As it happens, a very high speed film camera was recording the event and was expected to capture in slow motion the path and speed of any ejecta from the hole. Unfortunately, the camera, which had quite a wide view of top of the hole and and the area around and above, recorded the “manhole cover” on only one frame. There was no malfunction of the camera, it’s just that the “manhole cover” blasted out of sight so fast that the camera only saw it for one frame. Later calculations showed that the heretofore mundane four-foot metal disk had been launched at six times Earth’s escape velocity. That’s one hundred fifty thousand miles per hour. Forty-five miles per second. Nine times faster than the Space Shuttle, six times faster than the fastest moon rockets. Faster than the Voyager spacecraft, which, having reached over 35000 miles per hour, are now leaving the solar system and have for years been claimed to be the fastest man-made objects ever. To which I now say: Pshaw and poppycock — the Pascal-A “manhole cover” in a fraction of a second achieved more than four times the speed it took Voyager 1 decades to attain.

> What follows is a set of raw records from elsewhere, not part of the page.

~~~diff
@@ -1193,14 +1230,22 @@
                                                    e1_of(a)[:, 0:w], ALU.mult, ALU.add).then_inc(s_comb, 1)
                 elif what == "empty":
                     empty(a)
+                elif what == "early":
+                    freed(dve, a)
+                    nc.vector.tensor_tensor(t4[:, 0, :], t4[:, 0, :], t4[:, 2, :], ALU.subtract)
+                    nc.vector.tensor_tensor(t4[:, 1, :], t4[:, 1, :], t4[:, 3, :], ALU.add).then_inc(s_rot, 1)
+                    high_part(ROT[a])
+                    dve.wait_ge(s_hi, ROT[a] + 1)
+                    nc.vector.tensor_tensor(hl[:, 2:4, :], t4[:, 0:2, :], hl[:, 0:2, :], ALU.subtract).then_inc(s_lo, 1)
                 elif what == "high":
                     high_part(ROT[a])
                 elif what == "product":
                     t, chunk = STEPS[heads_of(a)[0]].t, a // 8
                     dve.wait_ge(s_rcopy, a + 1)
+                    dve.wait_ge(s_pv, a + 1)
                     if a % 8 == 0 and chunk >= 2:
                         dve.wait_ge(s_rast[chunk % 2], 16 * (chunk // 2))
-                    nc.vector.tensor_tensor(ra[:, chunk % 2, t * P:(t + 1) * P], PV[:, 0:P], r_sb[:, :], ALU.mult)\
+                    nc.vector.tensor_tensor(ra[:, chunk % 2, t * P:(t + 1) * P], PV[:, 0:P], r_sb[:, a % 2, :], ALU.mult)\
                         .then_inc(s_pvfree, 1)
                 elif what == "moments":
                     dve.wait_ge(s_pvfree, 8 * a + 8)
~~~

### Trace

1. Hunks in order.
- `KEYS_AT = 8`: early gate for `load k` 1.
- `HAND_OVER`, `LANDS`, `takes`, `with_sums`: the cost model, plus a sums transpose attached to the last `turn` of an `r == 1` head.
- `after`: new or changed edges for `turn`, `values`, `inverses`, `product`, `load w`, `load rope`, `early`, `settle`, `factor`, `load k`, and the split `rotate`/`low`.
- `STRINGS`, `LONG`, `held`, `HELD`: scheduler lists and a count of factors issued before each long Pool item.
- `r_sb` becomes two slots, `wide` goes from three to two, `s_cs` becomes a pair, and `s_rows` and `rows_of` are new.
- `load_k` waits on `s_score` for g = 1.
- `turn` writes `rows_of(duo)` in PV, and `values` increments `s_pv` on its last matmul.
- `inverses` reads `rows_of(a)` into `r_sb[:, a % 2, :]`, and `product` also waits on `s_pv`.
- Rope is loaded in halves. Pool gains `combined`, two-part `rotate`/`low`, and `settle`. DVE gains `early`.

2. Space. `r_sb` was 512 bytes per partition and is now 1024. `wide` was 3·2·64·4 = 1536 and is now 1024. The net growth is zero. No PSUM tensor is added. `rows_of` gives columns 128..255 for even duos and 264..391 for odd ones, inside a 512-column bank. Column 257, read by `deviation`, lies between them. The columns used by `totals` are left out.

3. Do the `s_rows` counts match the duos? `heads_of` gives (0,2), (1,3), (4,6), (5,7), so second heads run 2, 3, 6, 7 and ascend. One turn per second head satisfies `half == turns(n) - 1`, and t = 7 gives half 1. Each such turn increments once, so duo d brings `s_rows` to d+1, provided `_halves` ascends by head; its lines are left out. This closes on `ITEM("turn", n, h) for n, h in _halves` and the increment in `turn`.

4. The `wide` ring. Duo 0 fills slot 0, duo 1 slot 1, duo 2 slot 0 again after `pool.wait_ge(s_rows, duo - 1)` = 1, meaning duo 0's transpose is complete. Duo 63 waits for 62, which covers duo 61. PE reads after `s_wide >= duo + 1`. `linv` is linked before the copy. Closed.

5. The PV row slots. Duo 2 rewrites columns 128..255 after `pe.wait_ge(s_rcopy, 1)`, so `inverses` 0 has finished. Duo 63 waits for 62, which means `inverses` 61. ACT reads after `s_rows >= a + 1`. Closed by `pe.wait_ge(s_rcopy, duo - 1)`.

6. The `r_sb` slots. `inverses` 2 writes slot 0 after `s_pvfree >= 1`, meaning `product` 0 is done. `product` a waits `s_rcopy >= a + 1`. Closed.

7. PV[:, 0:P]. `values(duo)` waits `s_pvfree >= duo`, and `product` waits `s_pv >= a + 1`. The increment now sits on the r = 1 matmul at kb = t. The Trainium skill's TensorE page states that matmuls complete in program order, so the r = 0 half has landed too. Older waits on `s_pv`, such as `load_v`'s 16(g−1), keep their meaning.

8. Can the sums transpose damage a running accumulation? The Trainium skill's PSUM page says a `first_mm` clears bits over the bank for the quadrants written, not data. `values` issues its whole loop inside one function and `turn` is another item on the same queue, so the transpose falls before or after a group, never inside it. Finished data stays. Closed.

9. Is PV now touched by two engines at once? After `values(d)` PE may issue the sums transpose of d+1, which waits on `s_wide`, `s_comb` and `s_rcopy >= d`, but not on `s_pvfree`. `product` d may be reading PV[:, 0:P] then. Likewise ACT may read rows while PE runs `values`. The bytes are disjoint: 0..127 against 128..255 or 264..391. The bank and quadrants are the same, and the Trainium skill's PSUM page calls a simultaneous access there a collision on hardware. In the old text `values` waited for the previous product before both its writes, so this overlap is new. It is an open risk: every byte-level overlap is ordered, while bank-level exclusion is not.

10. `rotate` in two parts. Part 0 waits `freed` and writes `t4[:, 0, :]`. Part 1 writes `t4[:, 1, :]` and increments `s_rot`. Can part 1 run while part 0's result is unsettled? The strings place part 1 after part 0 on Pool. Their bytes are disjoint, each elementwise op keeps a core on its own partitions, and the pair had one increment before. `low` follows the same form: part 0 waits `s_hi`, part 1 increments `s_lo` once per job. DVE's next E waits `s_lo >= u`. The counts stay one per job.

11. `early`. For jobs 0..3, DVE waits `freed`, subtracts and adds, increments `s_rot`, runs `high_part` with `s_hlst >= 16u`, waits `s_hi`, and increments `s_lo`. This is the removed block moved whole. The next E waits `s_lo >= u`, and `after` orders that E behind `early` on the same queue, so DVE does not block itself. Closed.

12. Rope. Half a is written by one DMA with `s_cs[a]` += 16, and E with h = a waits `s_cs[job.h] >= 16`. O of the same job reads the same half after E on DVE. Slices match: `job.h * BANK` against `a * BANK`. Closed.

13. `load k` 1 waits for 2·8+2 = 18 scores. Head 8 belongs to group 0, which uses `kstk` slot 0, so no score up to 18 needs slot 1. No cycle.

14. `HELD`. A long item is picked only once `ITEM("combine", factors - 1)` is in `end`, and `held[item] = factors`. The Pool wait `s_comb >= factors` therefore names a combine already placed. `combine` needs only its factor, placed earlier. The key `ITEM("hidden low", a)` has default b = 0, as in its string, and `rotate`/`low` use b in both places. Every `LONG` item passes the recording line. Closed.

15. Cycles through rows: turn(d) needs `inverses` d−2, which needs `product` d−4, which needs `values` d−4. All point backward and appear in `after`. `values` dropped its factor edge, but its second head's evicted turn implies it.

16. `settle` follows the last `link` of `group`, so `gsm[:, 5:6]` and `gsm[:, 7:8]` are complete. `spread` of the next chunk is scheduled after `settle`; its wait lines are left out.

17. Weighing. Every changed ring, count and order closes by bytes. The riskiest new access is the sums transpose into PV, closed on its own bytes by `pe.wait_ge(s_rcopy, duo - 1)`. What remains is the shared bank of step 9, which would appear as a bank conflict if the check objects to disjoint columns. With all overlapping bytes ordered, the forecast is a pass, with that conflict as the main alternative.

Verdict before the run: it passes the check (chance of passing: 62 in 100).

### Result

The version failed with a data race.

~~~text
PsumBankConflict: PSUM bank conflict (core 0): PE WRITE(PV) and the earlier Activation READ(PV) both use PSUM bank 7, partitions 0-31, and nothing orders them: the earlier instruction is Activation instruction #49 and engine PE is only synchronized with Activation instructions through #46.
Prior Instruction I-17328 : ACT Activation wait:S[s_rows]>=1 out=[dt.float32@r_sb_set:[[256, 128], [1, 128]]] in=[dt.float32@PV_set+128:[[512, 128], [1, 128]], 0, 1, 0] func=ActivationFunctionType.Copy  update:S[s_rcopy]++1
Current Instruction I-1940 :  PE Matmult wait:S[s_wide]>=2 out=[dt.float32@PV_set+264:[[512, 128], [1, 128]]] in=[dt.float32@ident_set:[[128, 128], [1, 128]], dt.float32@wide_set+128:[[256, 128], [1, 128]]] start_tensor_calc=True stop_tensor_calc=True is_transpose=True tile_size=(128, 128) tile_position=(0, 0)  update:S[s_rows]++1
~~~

The “manhole cover” was, of course, never found. And, to my deep disappointment, cold-sober calculations indicate it’s not on its way to the Hercules Cluster which, late on a summer night shot from a vertical hole in New Mexico, may well be about where it was aimed. Instead it almost certainly suffered a meteor’s fate in reverse: At such an extreme speed it would have created an enormous fireball (a fireball going up) and been slowed so much that what didn’t burn off would eventually have come back down.

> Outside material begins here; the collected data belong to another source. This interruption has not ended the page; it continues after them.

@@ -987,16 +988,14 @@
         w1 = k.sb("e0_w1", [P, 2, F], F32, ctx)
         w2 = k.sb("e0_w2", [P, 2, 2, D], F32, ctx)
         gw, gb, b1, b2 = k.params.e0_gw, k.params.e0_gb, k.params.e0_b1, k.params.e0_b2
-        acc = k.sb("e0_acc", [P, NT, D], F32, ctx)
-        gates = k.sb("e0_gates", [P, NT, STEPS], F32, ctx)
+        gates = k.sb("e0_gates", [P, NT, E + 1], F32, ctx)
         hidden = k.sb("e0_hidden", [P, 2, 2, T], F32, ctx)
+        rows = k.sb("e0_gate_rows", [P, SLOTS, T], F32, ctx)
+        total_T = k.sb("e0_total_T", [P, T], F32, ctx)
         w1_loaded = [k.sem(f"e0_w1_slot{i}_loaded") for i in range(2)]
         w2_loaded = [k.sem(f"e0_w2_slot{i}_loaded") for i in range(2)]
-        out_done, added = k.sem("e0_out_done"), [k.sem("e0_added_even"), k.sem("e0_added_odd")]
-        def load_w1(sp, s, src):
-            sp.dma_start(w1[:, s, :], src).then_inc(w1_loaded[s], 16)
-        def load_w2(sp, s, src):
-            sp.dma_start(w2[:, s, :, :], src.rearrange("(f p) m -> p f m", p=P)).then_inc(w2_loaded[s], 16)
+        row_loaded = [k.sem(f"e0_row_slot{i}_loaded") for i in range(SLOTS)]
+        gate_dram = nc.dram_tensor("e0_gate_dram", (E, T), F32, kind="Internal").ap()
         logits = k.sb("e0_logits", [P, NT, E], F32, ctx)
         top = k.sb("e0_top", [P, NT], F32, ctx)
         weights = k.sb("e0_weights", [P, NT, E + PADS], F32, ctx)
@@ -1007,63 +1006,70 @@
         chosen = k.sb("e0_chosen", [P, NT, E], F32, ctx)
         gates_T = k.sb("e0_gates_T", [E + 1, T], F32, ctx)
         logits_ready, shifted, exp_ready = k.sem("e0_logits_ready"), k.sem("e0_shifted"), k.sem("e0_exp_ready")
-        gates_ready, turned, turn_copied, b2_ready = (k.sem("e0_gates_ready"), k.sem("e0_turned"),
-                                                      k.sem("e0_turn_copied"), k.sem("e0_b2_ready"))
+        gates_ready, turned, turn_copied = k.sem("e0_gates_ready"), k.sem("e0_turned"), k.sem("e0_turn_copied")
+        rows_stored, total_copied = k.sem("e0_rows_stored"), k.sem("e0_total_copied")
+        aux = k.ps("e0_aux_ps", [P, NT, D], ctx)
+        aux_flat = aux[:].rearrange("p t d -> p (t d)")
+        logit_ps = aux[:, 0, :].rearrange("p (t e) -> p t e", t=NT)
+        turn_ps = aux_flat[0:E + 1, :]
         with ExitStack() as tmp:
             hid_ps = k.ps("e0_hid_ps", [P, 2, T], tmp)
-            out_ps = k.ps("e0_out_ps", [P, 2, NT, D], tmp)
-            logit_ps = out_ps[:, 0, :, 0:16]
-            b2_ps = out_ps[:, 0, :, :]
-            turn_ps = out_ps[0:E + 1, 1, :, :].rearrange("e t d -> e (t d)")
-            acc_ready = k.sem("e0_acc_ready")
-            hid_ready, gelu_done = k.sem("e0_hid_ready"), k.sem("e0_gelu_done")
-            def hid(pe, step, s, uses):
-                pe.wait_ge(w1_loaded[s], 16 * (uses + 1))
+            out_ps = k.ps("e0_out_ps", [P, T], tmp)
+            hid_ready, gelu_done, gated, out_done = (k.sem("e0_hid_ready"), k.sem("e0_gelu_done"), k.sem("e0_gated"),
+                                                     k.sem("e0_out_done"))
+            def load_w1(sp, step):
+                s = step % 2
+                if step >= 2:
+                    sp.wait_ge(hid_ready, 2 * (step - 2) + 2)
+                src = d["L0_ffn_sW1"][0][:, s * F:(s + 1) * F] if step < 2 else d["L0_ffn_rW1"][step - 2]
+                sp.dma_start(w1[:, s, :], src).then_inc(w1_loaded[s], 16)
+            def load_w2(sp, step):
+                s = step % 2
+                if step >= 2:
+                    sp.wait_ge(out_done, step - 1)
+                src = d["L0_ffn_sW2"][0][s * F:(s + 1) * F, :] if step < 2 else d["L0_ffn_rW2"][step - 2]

Being such a tough and massive object, most of it would have survived its “reverse re-entry” (or just plain “entry”?), so it would have come down as a burned, edge-melted, and perhaps quite misshapen chunk of solid steel, a very formidable projectile that would have done very serious damage even to large buildings. Given that no one that night reported any macerated cars or demolished buildings and that the huge object had been launched nearly vertically, it likely came down in the desert somewhere in the wide vicinity of the test site in New Mexico. It would have had some serious hang-time, though.
So somewhere in the New Mexico desert, unknown and unmourned, lies an American relic, a piece of history like no other: the fastest man-made object ever. And I harbor the hope that, whether it’s found or not, our nation and the world of science will someday realize our error all these years and recognize that the Pascal-A Manhole Cover, not Voyager 1, is the fastest man-made object ever.